Читать книгу "Канада - Ричард Форд"
Шрифт:
Интервал:
Закладка:
Бернер написала, что жизни наши загублены, но впереди у нас еще долгий путь. Я не мог, конечно, притворяться совершенно счастливым. Но был доволен уже и тем, что мне не приходится ходить с ведром по воду, мыться, используя для этого насос, плитку и кусок мыла, спать в холодной, сквозистой, наполненной едкими запахами лачуге, делить отхожее место с Чарли Квотерсом и не видеть целыми днями ни одного знакомого лица. Наверное, думал я, жизнь моя переменилась к лучшему, хоть мне какое-то время и не верилось в такую возможность. И теперь я вправе полагать — а для меня это было очень важно, — что по крайней мере какая-то часть моей натуры склонна верить в то, что жизнь может стать лучше, чем была.

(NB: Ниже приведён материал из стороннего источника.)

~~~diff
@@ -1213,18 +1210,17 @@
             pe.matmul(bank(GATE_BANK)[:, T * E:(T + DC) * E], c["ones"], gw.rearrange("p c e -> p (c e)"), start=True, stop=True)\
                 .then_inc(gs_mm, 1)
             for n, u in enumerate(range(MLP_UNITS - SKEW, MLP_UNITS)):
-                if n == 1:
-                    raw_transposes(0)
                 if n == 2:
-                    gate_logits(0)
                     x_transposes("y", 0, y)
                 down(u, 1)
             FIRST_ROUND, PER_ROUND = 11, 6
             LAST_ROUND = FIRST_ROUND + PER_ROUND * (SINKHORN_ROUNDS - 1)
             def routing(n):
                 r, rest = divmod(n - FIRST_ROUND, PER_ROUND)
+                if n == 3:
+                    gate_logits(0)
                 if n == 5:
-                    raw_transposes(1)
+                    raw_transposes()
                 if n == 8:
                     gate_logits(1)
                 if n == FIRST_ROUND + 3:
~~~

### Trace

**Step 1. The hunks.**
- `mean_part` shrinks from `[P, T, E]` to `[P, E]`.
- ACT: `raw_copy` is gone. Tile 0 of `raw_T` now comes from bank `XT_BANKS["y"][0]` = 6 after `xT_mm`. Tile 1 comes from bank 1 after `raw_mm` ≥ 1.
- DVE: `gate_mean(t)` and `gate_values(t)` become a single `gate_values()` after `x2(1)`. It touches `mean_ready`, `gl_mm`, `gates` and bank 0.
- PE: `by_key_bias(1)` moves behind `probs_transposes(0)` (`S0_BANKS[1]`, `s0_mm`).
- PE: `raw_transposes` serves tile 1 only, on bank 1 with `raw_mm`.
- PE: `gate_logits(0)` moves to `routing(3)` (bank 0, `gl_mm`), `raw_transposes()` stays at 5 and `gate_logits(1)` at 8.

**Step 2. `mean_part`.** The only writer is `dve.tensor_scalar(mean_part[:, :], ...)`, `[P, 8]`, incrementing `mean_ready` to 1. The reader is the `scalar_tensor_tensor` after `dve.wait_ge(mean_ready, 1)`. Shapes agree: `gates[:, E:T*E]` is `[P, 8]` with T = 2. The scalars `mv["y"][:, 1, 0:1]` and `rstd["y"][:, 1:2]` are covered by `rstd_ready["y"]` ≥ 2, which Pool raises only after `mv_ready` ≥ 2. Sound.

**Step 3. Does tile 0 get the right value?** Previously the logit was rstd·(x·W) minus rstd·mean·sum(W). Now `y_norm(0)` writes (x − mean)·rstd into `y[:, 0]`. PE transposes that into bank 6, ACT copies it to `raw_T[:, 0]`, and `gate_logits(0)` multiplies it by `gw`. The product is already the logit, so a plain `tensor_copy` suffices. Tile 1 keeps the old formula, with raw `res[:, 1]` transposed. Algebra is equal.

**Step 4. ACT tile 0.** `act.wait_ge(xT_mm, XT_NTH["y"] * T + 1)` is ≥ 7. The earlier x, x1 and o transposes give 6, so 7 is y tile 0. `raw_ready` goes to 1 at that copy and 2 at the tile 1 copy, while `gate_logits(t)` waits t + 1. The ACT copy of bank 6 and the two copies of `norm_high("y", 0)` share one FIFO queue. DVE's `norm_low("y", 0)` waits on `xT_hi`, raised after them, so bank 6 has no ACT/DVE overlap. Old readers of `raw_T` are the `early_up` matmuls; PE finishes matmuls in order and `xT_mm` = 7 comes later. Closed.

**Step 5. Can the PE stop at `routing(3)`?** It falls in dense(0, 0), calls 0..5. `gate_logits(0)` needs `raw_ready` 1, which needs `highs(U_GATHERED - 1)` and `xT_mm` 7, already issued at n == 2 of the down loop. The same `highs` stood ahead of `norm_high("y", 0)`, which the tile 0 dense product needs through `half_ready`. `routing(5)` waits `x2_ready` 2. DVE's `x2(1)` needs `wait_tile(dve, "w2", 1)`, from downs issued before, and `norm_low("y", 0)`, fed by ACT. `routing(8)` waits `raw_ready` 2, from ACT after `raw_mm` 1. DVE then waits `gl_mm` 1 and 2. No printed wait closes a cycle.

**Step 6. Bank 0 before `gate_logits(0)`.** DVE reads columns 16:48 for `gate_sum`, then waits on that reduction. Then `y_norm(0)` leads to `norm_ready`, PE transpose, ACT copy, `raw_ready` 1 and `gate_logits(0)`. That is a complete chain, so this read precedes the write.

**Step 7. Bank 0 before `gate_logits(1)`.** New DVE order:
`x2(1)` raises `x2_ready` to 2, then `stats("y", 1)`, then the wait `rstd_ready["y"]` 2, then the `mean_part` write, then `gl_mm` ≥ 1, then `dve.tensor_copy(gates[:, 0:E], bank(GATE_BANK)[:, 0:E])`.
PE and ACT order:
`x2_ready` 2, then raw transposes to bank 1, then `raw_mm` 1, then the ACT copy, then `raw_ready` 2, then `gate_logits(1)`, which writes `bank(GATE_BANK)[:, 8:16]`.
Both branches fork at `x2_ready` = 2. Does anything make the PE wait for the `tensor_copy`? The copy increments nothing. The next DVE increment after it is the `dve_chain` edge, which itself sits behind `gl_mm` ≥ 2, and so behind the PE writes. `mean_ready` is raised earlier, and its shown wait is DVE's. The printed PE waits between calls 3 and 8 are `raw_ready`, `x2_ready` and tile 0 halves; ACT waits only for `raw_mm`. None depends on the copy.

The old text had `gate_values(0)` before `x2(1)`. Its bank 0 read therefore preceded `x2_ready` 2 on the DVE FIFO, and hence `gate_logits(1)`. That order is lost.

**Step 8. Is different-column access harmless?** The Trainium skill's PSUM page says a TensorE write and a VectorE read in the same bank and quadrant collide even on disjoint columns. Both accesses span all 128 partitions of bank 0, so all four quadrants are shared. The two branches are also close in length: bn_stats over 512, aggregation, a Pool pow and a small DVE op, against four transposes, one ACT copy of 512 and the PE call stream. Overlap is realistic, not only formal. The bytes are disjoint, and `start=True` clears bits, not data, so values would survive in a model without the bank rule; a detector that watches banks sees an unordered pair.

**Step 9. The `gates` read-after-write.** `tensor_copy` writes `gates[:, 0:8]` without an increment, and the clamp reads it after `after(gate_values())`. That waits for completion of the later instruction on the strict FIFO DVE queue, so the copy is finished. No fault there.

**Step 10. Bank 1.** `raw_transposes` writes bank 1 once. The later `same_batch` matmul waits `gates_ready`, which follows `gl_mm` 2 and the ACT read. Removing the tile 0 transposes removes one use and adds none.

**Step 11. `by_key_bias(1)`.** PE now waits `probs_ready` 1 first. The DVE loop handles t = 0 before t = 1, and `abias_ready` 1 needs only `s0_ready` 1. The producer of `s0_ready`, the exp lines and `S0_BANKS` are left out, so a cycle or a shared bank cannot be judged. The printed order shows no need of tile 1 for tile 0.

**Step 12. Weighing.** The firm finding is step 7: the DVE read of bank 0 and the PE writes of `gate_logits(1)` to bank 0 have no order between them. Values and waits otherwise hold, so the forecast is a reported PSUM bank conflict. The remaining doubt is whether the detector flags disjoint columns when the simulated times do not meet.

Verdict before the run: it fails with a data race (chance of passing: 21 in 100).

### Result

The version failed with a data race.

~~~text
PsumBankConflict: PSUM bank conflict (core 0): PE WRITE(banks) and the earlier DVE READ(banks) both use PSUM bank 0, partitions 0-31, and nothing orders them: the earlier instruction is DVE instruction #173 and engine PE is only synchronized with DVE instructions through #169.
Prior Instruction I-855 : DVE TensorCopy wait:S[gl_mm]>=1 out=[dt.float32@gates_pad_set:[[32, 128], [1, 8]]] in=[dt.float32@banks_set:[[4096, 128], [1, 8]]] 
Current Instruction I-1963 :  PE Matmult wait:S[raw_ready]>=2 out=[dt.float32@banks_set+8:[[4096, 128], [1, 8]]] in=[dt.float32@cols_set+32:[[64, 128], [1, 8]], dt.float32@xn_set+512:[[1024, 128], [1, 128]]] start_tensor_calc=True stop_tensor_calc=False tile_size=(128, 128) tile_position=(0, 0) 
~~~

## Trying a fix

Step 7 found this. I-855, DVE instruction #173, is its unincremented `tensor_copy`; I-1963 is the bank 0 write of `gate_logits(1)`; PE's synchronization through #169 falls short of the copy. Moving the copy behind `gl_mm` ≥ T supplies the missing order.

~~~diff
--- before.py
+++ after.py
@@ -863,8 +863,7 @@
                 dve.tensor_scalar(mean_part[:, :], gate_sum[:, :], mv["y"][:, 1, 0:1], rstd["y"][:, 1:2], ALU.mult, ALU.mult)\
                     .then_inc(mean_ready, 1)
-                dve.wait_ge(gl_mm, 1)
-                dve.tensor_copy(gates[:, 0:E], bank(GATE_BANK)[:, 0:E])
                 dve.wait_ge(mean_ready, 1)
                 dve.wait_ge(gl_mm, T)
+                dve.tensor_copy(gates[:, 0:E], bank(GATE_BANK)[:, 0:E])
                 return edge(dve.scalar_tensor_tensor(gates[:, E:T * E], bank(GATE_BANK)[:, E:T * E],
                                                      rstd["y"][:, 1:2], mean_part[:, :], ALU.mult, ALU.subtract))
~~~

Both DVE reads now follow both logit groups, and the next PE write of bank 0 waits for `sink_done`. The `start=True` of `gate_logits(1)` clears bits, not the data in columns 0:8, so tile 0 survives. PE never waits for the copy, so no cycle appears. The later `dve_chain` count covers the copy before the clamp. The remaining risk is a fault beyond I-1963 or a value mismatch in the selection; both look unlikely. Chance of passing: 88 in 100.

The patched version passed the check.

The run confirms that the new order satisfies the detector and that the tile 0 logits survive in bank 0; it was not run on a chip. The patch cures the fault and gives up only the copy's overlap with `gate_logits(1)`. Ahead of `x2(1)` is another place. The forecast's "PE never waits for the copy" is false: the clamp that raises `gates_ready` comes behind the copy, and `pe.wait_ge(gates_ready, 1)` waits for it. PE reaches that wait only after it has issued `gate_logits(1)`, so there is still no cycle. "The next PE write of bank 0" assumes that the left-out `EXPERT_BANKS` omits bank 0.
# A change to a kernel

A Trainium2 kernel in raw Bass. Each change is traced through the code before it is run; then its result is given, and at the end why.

Во время единственной моей встречи с Артуром Ремлингером и единственного нашего разговора он спросил, наполовину в шутку, не хочу ли я сменить имя. Я ответил, что не хочу, как ответил бы любой другой человек, и уж тем более стремившийся, подобно мне, держаться за то, что он есть, что он о себе знает, — в особенности когда все это становится спорным. Однако, лежа в моей комнатке под свесом кровли, я начинал понимать, что Артур Ремлингер знал, возможно, что-то такое, чего не знал я. А именно: если ты послан в мир для того, чтобы набираться впечатлений, тебе необходимо, быть может, — так я думал теперь — обращаться в кого-то другого, пусть даже ты не знаешь в кого, пусть даже считаешь, да и мать твоя так говорила, что человек всегда остается верным слепком того существа, каким он был в самом начале своей жизни. Мой отец сказал бы, конечно, что это первое существо — то, каким я был вначале, — уже не имеет смысла и должно уступить место кому-то получше его. Наверное, он думал так и о себе. Однако сам он с этим уже запоздал.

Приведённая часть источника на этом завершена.